Units get USED. Energy is nominally measured in joules. But your electric bill comes as kilowatt-hours and physicists like electron-volts. While physics and engineering are SUPPOSED to be in SI units, you do wind up with CGS or MKS depending on the scale of what you are doing (centimeters, grams, seconds vs metres, kilograms, seconds. If existing units are not convenient, rest assured that someone will create some SI-based one that are. You'll see some hard SF (Larry Niven and Arthur C. Clarke in particular) where a spaceship's propellant mass and energy are given as delta-v with units given as c (the ship was carrying 2.5c of delta-v, meaning it could alter its velocity a total of 2.5 times the speed of light accelerating and decelerating before running out of maneuvering ability.) We talk about fuel range in miles or km for cars -- but in minutes for aircraft. Units depend on usage. (part of why Bitcoin will never be a thing is that nothing will EVER be priced in bitcoin, it is not a convenient unit of account, nor will it ever be a stable one.) There will NEVER be one universal system of units to rule them all.

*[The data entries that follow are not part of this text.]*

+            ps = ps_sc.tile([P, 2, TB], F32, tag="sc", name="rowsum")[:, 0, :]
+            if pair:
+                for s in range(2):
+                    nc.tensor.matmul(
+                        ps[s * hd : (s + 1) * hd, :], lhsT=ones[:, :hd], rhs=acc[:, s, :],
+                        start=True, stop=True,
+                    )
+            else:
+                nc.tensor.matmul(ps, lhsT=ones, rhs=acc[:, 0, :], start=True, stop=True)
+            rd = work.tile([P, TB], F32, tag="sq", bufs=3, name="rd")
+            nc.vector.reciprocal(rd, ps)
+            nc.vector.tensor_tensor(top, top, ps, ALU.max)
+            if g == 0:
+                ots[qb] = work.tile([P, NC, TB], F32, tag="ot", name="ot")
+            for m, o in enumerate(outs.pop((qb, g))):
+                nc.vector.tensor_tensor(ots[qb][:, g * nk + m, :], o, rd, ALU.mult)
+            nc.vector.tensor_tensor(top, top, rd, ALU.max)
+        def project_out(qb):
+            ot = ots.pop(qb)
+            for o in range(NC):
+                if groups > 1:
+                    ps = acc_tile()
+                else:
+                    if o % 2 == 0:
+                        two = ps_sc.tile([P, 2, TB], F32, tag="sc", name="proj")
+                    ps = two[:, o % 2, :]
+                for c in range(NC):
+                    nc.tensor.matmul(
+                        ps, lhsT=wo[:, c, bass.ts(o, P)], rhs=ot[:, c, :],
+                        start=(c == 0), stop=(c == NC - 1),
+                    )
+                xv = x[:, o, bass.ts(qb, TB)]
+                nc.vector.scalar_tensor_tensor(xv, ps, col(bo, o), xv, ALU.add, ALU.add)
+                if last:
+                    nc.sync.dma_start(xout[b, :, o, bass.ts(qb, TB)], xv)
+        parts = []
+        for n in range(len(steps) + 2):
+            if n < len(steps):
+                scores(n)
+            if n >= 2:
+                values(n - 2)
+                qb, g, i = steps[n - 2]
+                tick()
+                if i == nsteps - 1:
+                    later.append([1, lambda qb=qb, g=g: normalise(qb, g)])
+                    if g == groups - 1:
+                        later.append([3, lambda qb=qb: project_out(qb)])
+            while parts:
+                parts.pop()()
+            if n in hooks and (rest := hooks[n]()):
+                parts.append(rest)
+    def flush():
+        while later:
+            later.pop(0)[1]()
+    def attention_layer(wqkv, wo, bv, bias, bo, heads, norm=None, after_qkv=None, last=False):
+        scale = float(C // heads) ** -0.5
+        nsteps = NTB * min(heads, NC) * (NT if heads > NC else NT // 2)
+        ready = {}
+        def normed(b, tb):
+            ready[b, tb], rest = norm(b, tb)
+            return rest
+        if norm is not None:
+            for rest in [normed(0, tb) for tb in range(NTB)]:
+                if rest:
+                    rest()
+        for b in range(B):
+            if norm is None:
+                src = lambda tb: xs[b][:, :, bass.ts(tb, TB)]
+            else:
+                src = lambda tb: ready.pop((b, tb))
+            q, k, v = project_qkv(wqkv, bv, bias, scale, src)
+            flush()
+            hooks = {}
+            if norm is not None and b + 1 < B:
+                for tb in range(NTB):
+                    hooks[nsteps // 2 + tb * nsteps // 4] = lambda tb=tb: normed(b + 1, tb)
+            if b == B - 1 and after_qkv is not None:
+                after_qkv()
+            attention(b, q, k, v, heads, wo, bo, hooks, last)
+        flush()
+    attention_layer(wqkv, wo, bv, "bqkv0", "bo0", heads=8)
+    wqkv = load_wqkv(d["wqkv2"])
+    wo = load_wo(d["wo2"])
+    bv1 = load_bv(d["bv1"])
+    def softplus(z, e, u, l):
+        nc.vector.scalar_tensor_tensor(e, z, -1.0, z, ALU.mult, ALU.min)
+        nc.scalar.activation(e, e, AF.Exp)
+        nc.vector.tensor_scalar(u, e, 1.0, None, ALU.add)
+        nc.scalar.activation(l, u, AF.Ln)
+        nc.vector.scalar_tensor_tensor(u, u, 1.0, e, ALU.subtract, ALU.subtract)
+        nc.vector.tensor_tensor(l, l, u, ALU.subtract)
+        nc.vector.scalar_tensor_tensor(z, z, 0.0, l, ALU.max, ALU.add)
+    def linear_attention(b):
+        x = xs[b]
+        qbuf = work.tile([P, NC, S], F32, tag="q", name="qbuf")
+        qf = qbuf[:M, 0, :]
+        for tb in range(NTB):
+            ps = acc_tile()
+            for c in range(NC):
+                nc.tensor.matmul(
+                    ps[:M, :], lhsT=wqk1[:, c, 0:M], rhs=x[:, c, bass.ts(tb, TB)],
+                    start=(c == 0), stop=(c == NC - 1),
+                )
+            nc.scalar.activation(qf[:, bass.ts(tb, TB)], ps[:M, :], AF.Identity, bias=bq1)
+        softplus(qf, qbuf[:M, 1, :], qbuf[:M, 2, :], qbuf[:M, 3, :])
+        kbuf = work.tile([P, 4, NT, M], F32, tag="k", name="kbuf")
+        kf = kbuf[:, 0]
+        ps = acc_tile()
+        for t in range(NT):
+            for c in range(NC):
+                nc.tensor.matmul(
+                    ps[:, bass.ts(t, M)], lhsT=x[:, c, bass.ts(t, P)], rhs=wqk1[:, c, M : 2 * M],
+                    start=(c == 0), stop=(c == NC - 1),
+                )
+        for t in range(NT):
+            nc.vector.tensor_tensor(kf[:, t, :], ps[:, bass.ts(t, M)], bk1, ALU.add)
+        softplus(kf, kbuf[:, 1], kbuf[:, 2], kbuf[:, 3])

And then really, almost nothing is constant. Supposedly the distance between two stationary objects is a function of the age of the universe. The passage of time is influenced by the velocity at which you are travelling. Mass too is a function of velocity (the mass of the proton involved in a cosmic ray can be several kilograms viewed in a particular frame of reference.) Distance too is a function of velocity ( at v approaching c distances measured perpendicular to the direction of travel are not the same as those measured parallel to it.) g changes as you move away from the center of the earth. And on it goes. and on, and on.

Reality does have some constant, unitless numbers embedded in it, but they generally don't lend themselves to the construction of systems of units that are convenient to use. We do try to count where we can, rather than bulk (Avogadro's number) But nobody is purchasing bread flour in mols. So, I don't think trying to replace SI units is an exercise in anything but futility.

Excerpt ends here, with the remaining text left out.